«Sul salario minimo il Pd farebbe bene ad abbandonare la propaganda. La proposta di legge non si può calendarizzare a Montecitorio per una questione tecnica: l’articolo 78 del regolamento della Camera e l’articolo 51 del regolamento del Senato vietano la sovrapposizione dei progetti di legge tra un ramo e l’altro del Parlamento. E al Senato sta procedendo l’esame della delega al governo in materia di retribuzione dei lavoratori e di contrattazione collettiva.

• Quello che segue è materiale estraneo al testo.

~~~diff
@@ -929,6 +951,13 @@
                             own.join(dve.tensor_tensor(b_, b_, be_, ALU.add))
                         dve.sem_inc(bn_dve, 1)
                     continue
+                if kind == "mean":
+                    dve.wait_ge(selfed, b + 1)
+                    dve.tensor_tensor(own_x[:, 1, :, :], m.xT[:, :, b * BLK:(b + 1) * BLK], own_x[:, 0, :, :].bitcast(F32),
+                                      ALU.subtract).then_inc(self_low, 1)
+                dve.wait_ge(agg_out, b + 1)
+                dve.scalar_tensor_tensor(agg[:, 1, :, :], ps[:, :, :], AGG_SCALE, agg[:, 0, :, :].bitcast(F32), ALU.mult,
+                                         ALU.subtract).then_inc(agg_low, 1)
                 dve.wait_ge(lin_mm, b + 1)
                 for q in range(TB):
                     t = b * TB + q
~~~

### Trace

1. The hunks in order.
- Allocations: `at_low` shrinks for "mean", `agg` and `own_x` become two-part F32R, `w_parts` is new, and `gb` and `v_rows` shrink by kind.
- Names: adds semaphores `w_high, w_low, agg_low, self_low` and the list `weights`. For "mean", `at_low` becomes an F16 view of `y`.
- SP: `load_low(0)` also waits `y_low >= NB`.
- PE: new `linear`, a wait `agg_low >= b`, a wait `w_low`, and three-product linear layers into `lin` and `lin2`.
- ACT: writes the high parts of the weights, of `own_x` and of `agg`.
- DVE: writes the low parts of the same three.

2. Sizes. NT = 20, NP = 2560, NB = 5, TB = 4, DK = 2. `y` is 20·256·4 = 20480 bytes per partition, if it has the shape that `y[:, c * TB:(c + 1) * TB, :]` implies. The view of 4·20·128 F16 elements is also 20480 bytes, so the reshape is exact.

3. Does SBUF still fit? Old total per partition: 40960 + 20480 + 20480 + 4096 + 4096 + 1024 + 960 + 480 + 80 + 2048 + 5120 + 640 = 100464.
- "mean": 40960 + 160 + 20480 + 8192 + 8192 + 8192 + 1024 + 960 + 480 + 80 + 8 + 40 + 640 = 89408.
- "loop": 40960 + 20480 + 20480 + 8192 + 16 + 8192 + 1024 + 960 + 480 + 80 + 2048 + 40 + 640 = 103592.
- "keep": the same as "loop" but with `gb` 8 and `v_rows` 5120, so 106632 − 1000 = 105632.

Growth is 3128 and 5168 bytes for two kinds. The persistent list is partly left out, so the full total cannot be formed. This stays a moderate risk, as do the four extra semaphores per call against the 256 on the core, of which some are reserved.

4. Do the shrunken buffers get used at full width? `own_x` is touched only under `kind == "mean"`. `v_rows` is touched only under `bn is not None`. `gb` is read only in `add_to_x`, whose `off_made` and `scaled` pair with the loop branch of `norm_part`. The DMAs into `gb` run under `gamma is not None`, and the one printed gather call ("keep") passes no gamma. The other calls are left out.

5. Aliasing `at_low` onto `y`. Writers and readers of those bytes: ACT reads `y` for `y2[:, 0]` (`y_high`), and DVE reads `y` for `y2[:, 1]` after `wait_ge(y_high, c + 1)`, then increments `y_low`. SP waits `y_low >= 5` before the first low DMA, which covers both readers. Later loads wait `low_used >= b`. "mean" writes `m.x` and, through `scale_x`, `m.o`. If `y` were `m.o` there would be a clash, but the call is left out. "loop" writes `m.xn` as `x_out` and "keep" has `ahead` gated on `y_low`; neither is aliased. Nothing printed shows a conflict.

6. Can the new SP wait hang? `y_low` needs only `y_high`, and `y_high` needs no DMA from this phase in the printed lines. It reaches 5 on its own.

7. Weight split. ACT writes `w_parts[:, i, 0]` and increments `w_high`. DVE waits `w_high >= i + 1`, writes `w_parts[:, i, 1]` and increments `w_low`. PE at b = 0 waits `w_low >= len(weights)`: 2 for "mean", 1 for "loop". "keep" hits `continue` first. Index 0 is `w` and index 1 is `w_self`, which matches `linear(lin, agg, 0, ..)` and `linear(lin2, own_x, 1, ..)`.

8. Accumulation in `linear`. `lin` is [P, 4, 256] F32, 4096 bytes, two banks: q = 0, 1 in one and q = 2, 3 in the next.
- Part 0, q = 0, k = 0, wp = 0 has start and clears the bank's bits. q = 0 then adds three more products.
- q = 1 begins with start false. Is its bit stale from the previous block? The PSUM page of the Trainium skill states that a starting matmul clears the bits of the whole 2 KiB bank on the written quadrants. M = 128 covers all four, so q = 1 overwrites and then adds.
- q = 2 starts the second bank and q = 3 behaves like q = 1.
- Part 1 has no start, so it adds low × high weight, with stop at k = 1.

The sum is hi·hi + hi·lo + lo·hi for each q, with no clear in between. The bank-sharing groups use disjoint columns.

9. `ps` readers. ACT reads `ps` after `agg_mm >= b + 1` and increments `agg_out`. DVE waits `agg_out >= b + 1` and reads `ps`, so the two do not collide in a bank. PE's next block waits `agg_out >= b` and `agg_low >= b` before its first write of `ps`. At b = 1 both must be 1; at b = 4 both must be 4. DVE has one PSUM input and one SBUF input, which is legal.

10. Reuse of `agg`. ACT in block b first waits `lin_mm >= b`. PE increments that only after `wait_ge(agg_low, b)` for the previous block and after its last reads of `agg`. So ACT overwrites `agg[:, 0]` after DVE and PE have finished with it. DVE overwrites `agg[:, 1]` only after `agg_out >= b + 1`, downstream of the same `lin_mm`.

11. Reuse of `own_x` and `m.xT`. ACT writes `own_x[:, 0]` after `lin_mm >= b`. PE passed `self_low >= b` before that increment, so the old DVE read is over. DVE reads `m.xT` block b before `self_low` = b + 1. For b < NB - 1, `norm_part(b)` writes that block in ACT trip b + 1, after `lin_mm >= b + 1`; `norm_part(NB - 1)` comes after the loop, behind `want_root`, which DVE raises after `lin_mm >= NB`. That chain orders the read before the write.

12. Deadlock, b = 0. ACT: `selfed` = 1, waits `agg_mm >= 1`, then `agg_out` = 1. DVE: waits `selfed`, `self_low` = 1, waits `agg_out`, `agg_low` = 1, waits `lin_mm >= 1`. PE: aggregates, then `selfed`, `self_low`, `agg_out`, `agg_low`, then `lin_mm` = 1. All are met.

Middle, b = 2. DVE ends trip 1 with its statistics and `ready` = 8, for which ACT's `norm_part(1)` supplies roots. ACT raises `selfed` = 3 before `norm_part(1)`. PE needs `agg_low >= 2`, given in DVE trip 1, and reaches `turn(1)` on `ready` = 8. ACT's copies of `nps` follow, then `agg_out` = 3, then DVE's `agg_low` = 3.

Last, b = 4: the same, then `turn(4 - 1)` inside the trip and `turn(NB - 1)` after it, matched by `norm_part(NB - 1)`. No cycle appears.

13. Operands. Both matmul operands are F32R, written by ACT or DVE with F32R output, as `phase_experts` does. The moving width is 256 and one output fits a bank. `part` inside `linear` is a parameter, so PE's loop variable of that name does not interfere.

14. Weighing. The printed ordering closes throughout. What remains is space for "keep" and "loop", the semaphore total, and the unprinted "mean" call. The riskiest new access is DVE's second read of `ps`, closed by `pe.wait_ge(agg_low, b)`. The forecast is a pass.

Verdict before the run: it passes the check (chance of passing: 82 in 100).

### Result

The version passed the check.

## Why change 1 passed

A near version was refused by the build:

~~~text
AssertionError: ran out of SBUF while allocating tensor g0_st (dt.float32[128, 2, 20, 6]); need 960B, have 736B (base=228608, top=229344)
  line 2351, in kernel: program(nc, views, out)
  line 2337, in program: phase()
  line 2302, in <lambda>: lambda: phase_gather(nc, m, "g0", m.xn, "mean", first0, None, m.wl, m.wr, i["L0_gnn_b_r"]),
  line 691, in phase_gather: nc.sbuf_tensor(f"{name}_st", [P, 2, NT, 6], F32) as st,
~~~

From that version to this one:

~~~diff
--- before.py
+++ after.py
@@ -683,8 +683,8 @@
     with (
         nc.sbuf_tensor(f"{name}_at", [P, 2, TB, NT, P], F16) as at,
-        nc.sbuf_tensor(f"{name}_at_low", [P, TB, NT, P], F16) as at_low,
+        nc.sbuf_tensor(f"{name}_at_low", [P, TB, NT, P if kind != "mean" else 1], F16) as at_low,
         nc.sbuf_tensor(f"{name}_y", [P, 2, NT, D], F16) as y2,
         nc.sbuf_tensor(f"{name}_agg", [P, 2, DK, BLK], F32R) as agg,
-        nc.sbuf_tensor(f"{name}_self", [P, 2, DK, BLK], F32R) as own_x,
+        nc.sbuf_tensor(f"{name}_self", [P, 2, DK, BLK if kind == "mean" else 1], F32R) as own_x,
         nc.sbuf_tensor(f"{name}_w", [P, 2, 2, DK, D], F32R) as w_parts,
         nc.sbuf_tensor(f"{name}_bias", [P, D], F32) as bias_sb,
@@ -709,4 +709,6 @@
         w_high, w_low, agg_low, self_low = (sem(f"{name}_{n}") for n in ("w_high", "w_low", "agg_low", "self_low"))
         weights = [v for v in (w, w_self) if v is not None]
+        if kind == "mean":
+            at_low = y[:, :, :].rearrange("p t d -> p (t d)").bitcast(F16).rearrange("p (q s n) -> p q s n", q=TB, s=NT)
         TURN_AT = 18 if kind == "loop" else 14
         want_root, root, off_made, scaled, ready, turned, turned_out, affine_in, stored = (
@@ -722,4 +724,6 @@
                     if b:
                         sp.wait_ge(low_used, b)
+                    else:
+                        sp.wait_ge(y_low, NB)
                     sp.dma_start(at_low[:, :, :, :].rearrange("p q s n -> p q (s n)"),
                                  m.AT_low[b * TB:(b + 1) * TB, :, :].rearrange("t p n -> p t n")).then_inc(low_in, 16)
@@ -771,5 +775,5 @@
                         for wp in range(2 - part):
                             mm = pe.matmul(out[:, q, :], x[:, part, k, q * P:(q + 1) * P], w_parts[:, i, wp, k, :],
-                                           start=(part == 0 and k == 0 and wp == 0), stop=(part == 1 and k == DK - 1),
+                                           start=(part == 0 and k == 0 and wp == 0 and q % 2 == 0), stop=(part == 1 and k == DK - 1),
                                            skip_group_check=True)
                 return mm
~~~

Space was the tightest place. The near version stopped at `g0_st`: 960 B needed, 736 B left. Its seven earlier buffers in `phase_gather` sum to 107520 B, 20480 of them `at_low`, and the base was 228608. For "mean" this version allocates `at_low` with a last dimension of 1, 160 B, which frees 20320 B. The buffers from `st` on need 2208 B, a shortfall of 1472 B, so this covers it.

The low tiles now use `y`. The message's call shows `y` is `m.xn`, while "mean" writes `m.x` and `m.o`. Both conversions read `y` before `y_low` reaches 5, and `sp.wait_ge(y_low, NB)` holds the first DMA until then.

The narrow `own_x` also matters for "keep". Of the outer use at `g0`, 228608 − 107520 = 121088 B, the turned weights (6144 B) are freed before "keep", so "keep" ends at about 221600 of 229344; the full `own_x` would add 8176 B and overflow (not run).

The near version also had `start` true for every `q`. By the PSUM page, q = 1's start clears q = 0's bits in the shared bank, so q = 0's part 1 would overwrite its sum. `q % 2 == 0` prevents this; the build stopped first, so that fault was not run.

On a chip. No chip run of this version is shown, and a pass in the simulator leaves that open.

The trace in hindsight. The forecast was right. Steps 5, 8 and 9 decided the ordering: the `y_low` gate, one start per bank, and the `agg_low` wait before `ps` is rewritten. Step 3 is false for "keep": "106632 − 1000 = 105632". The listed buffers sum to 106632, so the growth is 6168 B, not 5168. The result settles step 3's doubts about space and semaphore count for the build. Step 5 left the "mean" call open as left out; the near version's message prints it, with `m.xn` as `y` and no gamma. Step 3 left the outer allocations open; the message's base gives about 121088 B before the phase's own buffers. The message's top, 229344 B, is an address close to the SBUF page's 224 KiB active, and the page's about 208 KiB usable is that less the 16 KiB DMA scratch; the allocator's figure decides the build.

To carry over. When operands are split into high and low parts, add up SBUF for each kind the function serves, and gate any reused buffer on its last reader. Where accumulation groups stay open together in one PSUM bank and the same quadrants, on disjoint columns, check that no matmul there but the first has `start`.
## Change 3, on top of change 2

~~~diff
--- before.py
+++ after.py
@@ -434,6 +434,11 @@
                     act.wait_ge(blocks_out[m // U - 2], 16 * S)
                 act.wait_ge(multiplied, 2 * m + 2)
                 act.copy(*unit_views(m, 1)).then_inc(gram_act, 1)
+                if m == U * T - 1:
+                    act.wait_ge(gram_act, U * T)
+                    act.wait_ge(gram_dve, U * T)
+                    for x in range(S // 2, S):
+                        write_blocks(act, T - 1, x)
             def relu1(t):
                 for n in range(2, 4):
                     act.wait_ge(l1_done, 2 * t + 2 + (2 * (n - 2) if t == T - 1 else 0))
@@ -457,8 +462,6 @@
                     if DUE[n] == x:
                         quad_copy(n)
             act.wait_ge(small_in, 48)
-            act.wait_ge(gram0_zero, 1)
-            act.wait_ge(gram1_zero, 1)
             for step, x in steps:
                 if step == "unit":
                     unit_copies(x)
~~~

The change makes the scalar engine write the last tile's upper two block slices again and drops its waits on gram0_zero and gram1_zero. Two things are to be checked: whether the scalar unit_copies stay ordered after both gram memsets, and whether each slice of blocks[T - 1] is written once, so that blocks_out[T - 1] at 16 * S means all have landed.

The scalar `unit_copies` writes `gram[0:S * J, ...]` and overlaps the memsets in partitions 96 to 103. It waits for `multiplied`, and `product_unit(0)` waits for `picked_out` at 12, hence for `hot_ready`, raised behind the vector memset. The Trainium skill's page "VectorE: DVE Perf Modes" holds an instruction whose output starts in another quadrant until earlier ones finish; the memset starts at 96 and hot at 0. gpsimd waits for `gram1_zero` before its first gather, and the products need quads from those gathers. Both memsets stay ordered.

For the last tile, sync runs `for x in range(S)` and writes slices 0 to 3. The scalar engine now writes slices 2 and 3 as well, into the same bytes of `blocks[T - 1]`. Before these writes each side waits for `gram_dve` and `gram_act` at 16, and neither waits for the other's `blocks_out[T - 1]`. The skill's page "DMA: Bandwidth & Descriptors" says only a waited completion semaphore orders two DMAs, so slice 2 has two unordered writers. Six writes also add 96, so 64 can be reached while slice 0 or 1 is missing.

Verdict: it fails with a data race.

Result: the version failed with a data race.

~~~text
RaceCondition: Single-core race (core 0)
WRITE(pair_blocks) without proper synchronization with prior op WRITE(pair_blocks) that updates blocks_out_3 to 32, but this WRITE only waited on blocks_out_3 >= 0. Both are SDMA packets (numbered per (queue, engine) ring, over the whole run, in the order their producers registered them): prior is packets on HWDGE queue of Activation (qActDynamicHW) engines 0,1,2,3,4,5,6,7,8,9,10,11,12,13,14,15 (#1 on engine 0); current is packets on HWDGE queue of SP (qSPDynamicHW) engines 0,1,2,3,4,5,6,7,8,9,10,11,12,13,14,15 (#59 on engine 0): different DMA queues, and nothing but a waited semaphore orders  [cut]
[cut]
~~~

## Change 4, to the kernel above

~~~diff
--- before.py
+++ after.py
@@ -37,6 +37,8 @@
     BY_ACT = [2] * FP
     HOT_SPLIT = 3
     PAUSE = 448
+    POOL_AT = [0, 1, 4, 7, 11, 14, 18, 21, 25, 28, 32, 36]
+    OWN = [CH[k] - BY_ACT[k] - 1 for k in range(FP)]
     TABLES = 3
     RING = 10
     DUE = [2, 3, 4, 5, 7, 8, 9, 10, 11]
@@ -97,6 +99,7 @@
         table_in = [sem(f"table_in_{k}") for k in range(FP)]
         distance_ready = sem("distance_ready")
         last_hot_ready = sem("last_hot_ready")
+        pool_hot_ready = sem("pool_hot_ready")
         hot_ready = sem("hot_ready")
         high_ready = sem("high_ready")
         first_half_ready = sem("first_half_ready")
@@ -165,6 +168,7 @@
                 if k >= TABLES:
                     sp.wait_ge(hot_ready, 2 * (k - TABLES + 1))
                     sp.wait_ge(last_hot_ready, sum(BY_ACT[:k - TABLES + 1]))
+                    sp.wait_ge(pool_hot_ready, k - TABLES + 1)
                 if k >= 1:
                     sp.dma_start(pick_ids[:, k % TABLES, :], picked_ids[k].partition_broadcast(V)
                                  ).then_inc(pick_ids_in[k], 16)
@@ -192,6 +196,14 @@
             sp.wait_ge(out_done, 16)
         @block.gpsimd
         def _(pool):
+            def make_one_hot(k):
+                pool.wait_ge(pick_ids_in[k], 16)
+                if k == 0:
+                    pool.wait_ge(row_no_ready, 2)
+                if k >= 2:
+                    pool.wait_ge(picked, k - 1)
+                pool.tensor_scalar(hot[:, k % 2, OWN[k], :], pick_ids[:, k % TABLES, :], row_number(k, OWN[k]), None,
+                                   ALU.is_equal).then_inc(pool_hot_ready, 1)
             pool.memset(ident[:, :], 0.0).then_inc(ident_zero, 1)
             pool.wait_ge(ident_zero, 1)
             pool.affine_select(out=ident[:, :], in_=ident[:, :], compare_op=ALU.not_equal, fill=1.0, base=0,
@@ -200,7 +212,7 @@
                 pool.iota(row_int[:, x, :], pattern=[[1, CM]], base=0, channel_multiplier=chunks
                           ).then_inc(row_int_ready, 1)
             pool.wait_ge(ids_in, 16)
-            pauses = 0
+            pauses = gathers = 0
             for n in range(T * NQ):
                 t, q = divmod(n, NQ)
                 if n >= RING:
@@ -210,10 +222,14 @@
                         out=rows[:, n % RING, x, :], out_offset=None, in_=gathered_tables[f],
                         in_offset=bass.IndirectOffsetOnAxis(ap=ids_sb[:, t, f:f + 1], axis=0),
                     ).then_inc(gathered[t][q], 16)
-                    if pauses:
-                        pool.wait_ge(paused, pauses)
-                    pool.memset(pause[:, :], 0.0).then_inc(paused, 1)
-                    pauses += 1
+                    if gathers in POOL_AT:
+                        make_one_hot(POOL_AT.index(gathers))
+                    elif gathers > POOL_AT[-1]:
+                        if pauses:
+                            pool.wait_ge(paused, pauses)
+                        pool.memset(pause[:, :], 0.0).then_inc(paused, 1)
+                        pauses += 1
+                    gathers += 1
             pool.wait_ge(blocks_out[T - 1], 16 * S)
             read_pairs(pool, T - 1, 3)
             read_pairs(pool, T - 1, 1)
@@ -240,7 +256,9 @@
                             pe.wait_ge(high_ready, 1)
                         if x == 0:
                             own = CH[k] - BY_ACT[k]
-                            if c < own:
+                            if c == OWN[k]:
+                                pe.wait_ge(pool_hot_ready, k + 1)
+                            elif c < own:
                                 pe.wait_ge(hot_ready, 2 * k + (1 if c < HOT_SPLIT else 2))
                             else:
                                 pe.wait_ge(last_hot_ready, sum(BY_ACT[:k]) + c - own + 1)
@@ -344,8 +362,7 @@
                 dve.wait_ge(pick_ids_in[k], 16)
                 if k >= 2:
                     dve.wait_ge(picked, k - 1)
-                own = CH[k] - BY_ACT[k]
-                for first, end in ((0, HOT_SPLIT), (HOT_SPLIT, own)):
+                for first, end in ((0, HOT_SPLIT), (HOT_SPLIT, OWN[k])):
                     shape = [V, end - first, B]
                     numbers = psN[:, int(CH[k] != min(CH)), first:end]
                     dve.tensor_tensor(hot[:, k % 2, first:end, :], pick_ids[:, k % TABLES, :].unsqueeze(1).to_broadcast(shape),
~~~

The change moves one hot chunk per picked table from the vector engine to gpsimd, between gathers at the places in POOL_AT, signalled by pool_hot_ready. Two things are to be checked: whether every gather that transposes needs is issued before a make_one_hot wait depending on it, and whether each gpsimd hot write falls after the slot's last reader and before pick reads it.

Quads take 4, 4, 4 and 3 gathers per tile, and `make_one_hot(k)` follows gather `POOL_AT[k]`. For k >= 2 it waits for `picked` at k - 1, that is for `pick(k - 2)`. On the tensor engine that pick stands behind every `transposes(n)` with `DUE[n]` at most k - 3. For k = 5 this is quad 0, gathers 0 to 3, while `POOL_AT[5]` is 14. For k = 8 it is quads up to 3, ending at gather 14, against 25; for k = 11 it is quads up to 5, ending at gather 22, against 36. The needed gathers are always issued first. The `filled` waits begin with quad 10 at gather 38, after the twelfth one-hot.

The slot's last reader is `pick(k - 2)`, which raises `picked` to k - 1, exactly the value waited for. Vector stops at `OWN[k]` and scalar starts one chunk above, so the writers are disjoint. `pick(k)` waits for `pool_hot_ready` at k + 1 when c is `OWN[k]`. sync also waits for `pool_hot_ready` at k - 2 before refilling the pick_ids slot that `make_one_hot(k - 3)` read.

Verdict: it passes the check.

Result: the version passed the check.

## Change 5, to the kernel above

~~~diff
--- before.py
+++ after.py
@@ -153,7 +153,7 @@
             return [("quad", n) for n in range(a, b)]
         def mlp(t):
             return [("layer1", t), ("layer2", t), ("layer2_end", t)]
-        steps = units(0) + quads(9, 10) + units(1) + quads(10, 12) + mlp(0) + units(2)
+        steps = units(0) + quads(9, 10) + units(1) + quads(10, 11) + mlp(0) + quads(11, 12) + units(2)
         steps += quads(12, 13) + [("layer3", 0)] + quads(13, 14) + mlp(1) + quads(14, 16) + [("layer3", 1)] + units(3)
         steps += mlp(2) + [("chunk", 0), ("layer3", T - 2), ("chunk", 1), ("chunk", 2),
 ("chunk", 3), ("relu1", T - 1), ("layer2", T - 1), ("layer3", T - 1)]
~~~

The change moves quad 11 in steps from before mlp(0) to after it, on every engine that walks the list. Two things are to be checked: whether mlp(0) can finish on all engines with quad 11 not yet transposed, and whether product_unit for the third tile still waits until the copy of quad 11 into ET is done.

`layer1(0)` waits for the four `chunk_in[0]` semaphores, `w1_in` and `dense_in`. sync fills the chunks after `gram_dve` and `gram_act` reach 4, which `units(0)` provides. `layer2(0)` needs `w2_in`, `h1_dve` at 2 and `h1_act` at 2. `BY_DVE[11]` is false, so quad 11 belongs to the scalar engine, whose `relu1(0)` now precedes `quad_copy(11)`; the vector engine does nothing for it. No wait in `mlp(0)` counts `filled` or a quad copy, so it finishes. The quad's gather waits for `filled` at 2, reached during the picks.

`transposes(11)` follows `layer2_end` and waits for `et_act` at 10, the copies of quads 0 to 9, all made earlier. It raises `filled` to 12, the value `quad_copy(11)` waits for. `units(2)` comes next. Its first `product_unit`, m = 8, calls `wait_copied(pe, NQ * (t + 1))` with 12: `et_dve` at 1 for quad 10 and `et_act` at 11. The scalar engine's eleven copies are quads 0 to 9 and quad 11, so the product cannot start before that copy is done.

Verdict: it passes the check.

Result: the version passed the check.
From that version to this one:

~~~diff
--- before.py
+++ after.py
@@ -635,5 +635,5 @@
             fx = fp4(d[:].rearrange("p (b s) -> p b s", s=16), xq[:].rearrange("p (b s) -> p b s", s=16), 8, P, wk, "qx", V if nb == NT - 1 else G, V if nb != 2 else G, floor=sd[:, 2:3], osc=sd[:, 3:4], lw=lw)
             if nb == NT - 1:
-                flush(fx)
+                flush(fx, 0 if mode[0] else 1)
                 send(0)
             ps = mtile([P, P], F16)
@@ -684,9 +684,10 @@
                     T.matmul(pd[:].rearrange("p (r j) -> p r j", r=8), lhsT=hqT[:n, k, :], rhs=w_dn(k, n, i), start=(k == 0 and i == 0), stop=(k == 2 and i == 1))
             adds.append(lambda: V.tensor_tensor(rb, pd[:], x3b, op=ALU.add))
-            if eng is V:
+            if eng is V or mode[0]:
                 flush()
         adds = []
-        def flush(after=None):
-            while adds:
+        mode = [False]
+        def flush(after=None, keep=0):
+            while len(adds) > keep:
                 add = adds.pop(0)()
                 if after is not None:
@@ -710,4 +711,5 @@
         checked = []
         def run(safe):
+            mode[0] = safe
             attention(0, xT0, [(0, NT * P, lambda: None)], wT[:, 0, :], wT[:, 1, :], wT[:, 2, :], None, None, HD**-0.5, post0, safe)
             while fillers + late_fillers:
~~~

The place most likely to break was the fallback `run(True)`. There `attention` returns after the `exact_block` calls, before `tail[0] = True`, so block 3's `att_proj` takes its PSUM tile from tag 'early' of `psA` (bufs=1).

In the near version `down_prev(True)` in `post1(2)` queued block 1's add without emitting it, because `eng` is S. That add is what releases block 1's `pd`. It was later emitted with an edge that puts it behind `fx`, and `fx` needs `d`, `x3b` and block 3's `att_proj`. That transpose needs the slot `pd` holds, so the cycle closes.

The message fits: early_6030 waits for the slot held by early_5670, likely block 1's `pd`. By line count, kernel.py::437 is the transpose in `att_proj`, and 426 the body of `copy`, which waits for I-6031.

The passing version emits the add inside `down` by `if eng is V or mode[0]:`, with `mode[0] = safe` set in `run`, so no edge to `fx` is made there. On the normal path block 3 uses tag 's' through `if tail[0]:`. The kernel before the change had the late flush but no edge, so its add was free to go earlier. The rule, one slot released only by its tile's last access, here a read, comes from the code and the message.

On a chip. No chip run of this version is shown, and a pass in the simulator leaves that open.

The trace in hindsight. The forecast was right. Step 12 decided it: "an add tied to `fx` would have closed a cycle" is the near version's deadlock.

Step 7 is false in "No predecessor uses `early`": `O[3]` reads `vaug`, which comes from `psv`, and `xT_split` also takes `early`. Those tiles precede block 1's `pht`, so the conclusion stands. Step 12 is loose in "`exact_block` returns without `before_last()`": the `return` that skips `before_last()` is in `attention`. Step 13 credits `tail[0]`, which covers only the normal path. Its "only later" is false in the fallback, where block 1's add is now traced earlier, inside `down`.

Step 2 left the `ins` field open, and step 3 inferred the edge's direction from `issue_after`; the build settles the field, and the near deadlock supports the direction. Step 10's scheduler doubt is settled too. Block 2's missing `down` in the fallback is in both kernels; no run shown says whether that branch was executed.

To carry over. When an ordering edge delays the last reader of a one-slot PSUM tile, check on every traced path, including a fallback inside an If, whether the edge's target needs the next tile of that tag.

Entro fine mese si andrà al voto». Il presidente della commissione Lavoro della Camera, Walter Rizzetto (Fratelli d’Italia), respinge al mittente le accuse mosse dalla segretaria dem Elly Schlein e da diversi parlamentari del Pd e del M5S, secondo cui la destra blocca la discussione in Aula a Montecitorio del testo di iniziativa popolare (C 2179) per l’introduzione del salario minimo di 9 euro l’ora.
Il nodo dei regolamenti parlamentari
Accuse strumentali, afferma Rizzetto. «Io non posso ignorare gli articoli dei regolamenti di Camera e Senato: sarebbe un’anarchia che crea un precedente», spiega. Aggiungendo un altro elemento: «Al provvedimento all’esame di Palazzo Madama già approvato alla Camera (nella versione che aveva sostituito con un maxi-emendamento la proposta delle opposizioni in materia di salario minimo ed era rimasta poi ferma da dicembre 2023, ndr), è abbinato un Ddl a prima firma Tino Magni di Avs, identico a quello reclamato dalle opposizioni. Ricalendarizzando a Montecitorio, decapiteremmo anche la proposta a Palazzo Madama».